Rick and Maggie try to reinforce the perimeter fence, but the zombie herd is getting too big to control. A shot rings out inside the prison, and Rick tells Maggie to go see what’s going on. She warns him that he can’t save the fence alone, and runs off. Rick fetches Carl, who finally gets the chance to prove to his dad that he should be allowed to carry his gun all the time: The zombies break down the fence and surge into the courtyard and the two Grimes men must mow the walkers down with machine guns. Conveniently, the survivors keep their weapons armory right outside by the fence, which seems like a really poor choice due to rain and rust and whatnot, but at least their location allows Rick and Carl to go all Call of Duty on the zombies.
Inside the prison, the shit’s going down. Glenn hits the endstage and starts choking on his own blood upstairs while the patients are turning into zombies on the floor below. There’s a mini zombie massacre downstairs while Lizzie leads Bagged Zombie away from Glenn. Hershel runs upstairs to help Glenn and stops to grab Caleb’s weapons. Unfortunately, Caleb is already a zombie so he takes a knife to the brain. Rest in peace, Doctor Caleb S. Hershel makes sure Lizzie and Another Little Boy are safe in their cell and then borrows Lizzie’s zombie-luring techniques to dispatch another walker away from the children’s view. He realizes the only way to save Glenn is to snag the intubation bag off of Bagged Zombie and is rescued by Maggie’s sharpshooting techniques since she busted her way into Cellblock A once she realized her father and her lover were in danger.

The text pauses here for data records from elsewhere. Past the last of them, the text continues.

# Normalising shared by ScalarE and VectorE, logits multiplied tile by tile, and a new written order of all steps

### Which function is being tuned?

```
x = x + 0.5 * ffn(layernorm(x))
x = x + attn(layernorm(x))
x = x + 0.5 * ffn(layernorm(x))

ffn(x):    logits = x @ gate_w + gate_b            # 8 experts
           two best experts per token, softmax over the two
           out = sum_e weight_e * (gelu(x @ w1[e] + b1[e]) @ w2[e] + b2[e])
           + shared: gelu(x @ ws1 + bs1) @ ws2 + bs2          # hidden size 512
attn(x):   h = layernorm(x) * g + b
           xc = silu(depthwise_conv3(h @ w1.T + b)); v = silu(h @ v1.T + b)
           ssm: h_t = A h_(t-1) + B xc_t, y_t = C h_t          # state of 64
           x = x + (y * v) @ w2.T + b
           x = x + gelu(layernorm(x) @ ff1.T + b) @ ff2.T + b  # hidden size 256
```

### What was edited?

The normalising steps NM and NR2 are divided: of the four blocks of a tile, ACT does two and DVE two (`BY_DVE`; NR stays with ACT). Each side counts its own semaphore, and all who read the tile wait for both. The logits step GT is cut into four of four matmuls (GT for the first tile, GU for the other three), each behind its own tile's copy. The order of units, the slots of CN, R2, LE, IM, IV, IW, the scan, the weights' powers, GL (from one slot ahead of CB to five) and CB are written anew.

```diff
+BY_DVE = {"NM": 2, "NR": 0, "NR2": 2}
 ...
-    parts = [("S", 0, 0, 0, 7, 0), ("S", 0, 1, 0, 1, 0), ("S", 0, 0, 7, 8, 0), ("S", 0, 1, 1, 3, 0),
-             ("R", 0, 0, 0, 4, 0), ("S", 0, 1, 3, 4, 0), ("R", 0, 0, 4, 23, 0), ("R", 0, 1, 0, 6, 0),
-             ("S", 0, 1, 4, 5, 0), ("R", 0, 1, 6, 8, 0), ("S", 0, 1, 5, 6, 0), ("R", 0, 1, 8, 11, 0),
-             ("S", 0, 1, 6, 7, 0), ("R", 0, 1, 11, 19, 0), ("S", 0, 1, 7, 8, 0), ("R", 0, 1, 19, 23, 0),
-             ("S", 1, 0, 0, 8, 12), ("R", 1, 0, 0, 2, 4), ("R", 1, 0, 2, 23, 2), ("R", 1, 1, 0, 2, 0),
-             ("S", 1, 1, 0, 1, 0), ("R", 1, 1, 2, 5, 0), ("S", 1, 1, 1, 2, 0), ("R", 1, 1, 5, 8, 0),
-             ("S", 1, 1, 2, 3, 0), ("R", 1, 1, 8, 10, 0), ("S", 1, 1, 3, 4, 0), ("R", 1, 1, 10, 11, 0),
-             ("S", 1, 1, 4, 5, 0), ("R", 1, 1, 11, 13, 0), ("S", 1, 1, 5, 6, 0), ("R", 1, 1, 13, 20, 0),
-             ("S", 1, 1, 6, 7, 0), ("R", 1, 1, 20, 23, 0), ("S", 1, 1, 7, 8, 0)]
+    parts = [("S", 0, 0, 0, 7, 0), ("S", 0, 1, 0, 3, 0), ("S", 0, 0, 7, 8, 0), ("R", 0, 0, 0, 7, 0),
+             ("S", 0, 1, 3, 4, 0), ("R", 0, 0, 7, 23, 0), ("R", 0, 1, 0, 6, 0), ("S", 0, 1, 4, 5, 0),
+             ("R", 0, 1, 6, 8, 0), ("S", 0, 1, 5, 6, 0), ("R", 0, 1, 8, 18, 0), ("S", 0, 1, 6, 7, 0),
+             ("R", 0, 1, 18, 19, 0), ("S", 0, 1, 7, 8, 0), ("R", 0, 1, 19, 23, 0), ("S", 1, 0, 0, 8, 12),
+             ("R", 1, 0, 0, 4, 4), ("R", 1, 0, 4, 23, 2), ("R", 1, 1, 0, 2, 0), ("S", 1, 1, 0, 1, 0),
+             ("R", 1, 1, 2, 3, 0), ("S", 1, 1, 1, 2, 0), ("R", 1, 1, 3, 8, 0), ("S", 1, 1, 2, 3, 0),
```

Hershel bags Glenn and tries to keep him alive. Rick and Carl sweep through the pile of dead, decaying zombies and make sure they’re all double-dead. It’s all going to be okay, because the antibiotics brigade finally arrives. Bob, who was once an army medic, helps Hershel administer the much-needed medicine and it looks like they’re turning a corner – Glenn makes it through the night and there haven’t been any other deaths. Hershel tries to read his bible but breaks down. When he recovers, he’s a super-optimistic bad-ass. No more sad souls. Everything’s going to be okay, even if Rick wants to be a farmer instead of telling Daryl about Carol. The former Sheriff even pauses to savor the taste of his freshly-grown beans with his son. All will be okay in Prisonville, after all, right? The worst is over. They have antibiotics and they’ll save all the sick people. They’ve been through hell but now they can get back to surviving. Easy-peesy lemon squeezy, right? Of course.

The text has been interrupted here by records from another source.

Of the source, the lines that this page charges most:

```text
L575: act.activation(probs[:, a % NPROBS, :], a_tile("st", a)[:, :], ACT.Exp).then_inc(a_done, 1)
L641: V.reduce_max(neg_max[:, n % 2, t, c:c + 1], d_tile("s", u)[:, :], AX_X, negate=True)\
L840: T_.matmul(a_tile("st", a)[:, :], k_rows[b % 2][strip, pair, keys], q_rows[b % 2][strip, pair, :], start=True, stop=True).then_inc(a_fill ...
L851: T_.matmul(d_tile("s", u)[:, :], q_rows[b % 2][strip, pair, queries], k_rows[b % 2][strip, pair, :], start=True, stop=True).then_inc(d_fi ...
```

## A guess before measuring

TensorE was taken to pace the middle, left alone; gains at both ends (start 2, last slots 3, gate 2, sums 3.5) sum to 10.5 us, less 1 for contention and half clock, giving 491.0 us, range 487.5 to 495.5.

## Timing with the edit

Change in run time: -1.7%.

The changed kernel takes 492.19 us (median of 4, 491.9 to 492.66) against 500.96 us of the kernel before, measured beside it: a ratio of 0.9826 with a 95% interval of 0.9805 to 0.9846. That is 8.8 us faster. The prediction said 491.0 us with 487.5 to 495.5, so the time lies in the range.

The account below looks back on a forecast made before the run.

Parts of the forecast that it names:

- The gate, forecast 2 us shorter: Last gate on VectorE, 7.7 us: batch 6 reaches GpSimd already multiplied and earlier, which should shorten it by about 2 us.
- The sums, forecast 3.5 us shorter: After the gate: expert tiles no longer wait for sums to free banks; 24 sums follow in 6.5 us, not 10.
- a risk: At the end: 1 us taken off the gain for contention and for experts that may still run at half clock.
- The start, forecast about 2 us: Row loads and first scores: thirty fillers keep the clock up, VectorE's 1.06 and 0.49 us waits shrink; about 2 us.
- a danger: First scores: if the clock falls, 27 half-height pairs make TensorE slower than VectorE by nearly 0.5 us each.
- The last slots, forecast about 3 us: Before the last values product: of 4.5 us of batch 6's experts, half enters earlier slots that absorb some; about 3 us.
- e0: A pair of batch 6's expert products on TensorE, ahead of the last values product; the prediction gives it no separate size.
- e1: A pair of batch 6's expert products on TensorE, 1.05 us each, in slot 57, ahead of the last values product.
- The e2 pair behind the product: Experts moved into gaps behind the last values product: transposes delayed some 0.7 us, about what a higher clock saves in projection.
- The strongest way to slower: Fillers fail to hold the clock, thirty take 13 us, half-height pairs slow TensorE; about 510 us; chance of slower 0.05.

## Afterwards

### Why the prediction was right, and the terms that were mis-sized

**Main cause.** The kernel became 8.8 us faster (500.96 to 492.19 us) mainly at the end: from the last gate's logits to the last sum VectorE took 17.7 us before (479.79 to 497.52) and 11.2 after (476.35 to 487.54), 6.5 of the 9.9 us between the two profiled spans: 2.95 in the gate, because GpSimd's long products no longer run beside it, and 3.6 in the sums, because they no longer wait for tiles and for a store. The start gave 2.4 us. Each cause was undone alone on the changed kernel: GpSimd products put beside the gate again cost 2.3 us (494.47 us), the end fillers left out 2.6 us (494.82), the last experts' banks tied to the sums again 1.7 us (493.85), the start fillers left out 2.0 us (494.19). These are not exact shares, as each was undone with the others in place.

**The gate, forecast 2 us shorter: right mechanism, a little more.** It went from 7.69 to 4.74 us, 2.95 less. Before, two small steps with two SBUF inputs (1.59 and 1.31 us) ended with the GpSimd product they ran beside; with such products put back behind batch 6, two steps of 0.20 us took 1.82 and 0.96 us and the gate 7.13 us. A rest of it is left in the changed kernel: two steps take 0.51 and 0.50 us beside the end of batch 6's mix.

But wait! Someone’s spying on the prison from just outside the fence! The spy wears an eye-patch and the strong shoulders of a man we used to know! OH HOLY SHIT. The Governor is back. Just when Michonne decided to stop tracking him, that damn guy has returned to haunt the survivors. Go away, Governor! Go find another group of people to terrorize! Let them recover and read some trashy magazines for a little while at the very least!